Housed in a period giltwood frame.
Ferargil Galleries, New York, New York, sale of October 28, 1919.
Collection of Graham Williford, New York, New York.
Acquired directly from the above circa 1985.
Property from the Estate of Angela Gross Folk, New Jersey.
"John Fulton Folinsbee: A Retrospective," James A. Michener Art Museum, Doylestown, Pennsylvania, March 25-June 18, 1995.
Kirsten M. Jensen, John F. Folinsbee Catalogue Raisonné (accessed online), no. JFF.1306.
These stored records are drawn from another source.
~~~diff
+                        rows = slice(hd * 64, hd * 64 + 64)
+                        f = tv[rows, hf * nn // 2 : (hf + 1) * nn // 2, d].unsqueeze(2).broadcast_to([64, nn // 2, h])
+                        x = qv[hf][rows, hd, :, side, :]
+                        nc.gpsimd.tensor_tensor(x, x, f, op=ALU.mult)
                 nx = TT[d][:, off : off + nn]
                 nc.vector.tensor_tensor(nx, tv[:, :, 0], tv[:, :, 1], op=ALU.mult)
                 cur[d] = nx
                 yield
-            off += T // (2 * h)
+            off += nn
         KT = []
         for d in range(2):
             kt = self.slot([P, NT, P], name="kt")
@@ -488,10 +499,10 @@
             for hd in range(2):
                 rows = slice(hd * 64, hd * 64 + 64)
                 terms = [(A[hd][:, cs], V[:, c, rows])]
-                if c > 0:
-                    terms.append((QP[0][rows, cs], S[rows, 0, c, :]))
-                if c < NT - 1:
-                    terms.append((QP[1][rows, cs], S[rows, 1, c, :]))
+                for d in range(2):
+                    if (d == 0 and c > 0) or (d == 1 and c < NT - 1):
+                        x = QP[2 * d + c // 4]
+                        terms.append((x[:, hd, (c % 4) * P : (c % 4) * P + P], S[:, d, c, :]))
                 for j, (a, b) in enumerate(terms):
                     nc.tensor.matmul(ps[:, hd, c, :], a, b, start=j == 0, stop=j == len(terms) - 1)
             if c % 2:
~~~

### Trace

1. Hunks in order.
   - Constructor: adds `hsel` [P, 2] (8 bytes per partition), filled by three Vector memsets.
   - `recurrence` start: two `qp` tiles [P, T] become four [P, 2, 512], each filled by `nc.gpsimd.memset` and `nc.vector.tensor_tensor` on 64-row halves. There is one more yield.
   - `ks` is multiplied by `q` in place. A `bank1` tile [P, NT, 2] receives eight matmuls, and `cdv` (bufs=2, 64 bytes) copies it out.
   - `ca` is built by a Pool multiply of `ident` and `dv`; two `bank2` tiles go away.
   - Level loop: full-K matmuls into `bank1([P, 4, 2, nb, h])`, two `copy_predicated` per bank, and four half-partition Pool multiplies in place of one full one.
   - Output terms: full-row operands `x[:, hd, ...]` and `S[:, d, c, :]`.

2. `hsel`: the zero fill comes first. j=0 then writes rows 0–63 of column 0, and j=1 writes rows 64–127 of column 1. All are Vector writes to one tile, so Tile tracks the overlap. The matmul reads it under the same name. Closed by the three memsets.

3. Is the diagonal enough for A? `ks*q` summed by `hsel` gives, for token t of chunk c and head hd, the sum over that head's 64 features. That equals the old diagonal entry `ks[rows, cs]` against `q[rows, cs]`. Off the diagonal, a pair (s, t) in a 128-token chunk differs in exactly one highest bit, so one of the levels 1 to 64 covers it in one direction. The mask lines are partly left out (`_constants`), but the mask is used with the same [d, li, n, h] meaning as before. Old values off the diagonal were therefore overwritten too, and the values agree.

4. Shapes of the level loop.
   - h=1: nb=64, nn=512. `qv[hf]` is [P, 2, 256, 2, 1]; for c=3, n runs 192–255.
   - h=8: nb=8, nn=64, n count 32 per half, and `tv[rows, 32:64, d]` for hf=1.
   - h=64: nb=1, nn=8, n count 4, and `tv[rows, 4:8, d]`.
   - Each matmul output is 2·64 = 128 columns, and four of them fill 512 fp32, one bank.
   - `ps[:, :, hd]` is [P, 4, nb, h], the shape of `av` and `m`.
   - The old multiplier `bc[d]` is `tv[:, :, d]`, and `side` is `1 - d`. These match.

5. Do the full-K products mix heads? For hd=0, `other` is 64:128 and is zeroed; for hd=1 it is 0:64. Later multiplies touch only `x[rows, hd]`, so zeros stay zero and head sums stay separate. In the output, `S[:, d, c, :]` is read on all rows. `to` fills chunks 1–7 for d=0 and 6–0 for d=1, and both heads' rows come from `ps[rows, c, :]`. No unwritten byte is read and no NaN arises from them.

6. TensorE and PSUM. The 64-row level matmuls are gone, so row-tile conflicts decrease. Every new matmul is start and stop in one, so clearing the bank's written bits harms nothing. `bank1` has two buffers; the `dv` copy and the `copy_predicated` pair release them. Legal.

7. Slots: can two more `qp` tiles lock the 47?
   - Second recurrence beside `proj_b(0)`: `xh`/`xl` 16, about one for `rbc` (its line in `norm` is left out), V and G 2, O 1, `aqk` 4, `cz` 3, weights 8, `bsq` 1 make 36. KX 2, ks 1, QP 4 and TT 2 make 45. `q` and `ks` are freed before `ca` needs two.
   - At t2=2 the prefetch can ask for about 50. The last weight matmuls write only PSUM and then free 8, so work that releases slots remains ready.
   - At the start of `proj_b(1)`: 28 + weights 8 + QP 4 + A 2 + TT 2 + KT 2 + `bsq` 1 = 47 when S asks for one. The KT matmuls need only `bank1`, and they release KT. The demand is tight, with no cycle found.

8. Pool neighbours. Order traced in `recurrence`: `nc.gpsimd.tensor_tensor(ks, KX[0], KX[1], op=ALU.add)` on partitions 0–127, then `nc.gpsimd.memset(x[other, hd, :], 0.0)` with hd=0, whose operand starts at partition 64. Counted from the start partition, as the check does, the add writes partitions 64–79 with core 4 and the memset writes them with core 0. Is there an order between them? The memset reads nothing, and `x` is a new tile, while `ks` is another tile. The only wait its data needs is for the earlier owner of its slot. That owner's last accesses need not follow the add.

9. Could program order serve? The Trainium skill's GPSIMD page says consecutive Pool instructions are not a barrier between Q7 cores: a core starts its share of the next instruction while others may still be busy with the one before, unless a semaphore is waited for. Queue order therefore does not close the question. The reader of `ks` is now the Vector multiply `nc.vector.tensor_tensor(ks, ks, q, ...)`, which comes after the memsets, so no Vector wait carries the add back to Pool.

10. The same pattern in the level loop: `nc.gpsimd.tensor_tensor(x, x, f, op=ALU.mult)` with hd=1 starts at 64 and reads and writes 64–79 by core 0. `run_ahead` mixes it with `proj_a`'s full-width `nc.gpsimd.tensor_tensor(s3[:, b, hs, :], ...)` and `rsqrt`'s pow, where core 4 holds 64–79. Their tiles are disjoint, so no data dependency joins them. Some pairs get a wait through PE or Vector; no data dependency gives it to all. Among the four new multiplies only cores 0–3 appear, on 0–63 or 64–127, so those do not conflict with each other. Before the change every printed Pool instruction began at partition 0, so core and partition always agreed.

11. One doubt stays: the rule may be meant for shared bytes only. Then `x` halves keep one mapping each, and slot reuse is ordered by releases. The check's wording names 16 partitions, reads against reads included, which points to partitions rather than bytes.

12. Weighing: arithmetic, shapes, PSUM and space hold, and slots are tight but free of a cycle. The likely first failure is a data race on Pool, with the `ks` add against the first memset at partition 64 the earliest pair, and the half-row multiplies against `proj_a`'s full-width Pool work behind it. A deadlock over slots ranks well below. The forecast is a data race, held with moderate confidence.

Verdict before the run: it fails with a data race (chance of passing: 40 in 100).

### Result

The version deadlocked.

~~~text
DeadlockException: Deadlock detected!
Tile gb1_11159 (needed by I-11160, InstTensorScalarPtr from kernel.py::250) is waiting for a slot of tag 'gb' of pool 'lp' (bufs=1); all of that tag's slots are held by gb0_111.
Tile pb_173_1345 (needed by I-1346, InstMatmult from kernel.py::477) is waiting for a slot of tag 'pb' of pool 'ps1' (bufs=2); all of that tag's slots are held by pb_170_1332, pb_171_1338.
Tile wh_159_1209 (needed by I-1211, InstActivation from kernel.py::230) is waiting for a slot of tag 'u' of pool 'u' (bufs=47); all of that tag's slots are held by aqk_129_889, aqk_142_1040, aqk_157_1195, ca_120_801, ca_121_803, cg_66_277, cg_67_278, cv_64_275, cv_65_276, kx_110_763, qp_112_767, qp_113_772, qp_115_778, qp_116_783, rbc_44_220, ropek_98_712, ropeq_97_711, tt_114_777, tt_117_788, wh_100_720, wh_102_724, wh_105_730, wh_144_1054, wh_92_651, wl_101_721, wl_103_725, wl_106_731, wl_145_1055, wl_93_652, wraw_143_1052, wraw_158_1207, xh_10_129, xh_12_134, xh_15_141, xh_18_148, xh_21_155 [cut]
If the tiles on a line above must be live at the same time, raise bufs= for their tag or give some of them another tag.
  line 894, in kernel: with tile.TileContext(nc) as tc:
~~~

New Jersey, Winter dates to the late 1910s, not long after Folinsbee relocated to New Hope from upstate New York. Abandoning the Tonalism of Birge Harrison and John Fabian Carlson—his mentors at the Woodstock Art Colony—for full-fledged Impressionism, Folinsbee, like a number of his Bucks County contemporaries, trained his eye on the region’s landscape, vernacular architecture, and industry. Painted en plein air, or directly from nature, the present lot boasts a view of New Jersey from across the Delaware River—a vantage explored on numerous occasions, and to great effect, by the artist. With suggestive daubs, Folinsbee loosely describes the distant village. A frieze of differently colored structures comprises the composition’s middleground, their profile echoing the rise and fall of the forested hillside beyond. Just right of center, smoke and steam herald an approaching locomotive, its stylized billows bridging foreground snow with cloud-filled skies. The palette, too, is characteristic of Folinsbee’s output from this early period. Subdued tones commingle with comparatively higher-key blues, teal, and pearlescent white, while carefully orchestrated passages of light and atmosphere celebrate not only site but season.